Part 2: Healthcare Data

8. What Is a Claim?
A claim is a formal request for payment submitted by a healthcare provider to a health plan or government payer (e.g., Medicare) for services rendered to a patient. It includes diagnosis codes, procedure codes, dates of service, and billing information.

9. What Is an Encounter?
An encounter refers to any interaction between a patient and a healthcare provider (in-person, telehealth, etc.). In risk adjustment, only face-to-face encounters are generally acceptable for submitting diagnoses.

10. What Is a Provider?
A provider is any qualified healthcare professional or facility that delivers care (physicians, nurse practitioners, hospitals, clinics, etc.). In risk adjustment, only certain provider types are acceptable sources for diagnosis codes.

11. What Is a Member?
A member (or beneficiary/enrollee) is an individual who is covered by a health insurance plan. In Medicare Advantage, members are the patients whose risk scores determine plan reimbursement.

12. ICD-10-CM Basics
The International Classification of Diseases, 10th Revision, Clinical Modification (ICD-10-CM) is the standard system used in the U.S. to report medical diagnoses.
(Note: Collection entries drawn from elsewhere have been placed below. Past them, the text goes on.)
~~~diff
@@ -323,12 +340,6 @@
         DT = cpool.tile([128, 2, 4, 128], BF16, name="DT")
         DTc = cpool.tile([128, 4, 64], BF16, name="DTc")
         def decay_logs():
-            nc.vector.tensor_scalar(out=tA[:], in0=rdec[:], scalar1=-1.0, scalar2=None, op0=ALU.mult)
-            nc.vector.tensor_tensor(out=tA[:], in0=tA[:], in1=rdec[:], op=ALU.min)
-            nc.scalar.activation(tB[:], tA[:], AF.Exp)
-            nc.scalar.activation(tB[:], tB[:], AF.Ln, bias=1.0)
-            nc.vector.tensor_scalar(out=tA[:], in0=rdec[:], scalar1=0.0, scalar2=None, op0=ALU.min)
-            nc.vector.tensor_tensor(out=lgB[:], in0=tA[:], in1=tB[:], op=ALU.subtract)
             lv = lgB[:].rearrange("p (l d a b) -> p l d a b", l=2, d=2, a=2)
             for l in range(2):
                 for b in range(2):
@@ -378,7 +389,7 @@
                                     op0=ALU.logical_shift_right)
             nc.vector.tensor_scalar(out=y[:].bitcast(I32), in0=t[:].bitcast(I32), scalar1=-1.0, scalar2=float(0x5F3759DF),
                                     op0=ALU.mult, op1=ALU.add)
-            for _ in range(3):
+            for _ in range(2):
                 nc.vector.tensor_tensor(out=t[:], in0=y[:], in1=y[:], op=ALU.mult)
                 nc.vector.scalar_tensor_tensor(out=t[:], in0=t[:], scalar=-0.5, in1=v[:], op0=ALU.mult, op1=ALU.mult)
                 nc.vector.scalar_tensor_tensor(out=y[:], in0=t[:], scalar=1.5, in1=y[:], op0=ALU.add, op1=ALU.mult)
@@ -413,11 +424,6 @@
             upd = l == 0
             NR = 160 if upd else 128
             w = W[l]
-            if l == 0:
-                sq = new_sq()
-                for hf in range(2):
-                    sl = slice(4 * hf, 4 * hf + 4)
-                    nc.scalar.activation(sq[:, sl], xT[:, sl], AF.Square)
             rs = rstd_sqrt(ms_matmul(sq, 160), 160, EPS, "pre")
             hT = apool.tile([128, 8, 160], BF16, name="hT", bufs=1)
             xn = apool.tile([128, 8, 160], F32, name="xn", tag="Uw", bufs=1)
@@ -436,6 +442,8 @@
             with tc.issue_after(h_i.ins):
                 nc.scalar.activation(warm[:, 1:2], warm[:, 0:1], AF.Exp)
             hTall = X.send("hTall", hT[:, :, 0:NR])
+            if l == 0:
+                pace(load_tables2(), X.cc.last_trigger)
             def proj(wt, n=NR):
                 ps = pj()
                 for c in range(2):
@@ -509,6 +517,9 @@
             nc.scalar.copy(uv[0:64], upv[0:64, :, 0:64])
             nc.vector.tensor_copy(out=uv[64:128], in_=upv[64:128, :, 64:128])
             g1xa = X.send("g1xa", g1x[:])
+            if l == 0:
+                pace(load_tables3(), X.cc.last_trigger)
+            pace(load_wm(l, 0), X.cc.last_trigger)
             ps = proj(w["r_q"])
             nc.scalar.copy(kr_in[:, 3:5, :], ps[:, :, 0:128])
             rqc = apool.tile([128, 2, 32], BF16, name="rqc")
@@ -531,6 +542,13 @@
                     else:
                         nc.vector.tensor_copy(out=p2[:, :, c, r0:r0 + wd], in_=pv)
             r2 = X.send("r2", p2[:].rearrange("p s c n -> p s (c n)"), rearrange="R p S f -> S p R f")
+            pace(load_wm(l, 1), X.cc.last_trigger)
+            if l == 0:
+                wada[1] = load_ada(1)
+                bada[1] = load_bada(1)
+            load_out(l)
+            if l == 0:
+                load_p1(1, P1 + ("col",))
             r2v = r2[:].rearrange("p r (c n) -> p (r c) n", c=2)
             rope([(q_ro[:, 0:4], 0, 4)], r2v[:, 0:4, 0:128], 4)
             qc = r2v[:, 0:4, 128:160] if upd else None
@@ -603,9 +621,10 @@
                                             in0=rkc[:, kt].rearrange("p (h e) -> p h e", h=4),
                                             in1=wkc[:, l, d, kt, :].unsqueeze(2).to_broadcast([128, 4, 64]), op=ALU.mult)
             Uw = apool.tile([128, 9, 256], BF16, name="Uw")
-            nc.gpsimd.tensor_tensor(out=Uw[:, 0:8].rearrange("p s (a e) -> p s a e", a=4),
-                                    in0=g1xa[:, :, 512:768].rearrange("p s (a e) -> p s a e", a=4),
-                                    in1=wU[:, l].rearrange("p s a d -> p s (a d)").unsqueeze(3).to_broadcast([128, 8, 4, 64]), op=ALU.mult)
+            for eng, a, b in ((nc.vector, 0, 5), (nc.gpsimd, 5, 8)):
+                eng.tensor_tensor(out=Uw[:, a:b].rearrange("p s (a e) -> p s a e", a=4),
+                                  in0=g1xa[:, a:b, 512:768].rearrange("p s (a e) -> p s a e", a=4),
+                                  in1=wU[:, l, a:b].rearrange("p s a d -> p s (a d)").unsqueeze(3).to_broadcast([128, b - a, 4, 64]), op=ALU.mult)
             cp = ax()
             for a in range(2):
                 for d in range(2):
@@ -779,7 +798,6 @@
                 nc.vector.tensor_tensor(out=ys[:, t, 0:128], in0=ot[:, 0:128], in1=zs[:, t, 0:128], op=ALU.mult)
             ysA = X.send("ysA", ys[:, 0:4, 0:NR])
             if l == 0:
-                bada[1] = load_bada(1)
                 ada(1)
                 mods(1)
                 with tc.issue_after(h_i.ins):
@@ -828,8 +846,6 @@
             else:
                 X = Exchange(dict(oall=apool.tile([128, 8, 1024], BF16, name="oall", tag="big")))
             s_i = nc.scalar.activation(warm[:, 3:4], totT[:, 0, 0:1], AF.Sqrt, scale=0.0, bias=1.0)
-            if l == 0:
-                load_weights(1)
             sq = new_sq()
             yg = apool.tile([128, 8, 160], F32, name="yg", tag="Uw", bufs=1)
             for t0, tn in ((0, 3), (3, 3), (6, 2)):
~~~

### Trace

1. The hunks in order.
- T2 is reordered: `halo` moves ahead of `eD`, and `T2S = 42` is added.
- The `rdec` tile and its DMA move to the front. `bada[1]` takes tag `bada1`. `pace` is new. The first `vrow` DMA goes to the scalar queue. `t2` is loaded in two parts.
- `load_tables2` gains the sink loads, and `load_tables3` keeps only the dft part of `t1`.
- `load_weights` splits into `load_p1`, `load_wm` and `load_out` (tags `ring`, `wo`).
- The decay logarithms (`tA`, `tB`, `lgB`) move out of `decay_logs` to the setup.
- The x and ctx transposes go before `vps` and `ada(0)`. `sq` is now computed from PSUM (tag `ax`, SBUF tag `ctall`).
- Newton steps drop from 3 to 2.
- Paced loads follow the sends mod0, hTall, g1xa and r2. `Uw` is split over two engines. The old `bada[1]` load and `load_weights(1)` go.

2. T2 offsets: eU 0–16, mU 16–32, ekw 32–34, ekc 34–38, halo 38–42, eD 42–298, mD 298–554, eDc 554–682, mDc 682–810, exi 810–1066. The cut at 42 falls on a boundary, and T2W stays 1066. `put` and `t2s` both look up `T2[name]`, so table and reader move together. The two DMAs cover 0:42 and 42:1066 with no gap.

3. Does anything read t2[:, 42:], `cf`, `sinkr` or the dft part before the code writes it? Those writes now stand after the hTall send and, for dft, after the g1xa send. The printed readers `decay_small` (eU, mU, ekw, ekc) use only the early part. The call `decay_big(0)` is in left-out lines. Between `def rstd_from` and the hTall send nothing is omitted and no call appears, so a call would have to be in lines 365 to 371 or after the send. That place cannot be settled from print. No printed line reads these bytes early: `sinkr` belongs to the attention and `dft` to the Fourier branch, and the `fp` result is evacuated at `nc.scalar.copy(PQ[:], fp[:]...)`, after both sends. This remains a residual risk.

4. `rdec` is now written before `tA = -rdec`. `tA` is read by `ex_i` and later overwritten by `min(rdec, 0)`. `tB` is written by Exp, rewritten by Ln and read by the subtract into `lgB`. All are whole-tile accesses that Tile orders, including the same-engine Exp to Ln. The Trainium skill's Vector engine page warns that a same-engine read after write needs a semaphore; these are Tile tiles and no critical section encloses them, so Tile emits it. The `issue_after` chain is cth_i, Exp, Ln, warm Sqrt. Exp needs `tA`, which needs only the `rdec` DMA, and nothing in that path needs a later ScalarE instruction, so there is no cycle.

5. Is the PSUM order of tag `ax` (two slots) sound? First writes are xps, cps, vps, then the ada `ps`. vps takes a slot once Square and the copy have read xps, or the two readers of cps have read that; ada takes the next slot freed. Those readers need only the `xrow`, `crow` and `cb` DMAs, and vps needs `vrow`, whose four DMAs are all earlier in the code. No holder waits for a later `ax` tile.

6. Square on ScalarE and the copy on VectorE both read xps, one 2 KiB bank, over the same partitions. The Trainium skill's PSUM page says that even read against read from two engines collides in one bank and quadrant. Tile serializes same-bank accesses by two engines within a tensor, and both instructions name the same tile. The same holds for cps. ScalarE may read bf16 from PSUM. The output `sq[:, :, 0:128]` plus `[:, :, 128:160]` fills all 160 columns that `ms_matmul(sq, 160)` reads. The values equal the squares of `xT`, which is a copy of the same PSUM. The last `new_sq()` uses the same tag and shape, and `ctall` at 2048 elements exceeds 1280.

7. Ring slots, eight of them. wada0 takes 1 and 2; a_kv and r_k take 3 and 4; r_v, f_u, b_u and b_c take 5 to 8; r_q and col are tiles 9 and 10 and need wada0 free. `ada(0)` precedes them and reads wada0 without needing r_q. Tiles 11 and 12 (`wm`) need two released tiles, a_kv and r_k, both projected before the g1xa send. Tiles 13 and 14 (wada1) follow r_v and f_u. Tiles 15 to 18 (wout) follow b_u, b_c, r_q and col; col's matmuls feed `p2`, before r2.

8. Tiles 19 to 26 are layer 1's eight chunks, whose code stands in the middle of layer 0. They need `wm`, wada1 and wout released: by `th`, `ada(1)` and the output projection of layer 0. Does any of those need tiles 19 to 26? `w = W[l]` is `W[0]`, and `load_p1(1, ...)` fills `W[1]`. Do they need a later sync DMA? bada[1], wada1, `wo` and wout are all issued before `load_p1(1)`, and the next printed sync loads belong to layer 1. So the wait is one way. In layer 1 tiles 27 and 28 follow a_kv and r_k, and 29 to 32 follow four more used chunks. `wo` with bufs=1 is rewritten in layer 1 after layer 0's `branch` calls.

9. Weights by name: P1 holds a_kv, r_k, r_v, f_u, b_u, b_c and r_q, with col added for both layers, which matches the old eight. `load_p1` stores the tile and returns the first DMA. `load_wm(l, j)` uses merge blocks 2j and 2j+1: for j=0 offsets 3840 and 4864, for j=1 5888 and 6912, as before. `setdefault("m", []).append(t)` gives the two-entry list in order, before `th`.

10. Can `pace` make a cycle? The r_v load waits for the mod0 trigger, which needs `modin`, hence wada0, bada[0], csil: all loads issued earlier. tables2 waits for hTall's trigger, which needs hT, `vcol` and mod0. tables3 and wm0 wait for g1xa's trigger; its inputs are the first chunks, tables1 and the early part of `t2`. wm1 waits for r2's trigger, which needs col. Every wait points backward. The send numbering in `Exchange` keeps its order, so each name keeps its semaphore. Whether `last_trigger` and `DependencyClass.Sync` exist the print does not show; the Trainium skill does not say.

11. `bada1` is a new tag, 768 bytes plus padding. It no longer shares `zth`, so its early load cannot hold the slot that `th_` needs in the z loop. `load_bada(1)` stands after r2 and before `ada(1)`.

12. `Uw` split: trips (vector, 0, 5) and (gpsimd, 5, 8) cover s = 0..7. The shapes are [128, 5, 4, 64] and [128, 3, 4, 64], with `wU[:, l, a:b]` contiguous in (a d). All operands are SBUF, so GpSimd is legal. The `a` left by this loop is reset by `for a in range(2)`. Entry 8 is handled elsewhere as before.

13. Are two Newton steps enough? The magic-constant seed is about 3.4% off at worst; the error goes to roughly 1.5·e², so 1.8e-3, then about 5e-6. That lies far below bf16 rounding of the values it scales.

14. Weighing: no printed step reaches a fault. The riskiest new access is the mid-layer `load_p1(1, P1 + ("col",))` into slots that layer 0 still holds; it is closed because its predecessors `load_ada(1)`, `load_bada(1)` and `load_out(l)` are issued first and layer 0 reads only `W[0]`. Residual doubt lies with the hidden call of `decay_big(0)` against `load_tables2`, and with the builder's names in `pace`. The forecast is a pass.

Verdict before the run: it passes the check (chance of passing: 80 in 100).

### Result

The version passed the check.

Accurate and specific ICD-10 coding is the foundation of risk adjustment.

13. CPT and HCPCS Basics

  • CPT (Current Procedural Terminology): Codes used to report medical, surgical, and diagnostic procedures.
  • HCPCS (Healthcare Common Procedure Coding System): Includes CPT codes plus additional codes for supplies, equipment, and services not covered by CPT.

These code sets are critical for determining whether an encounter qualifies for risk adjustment.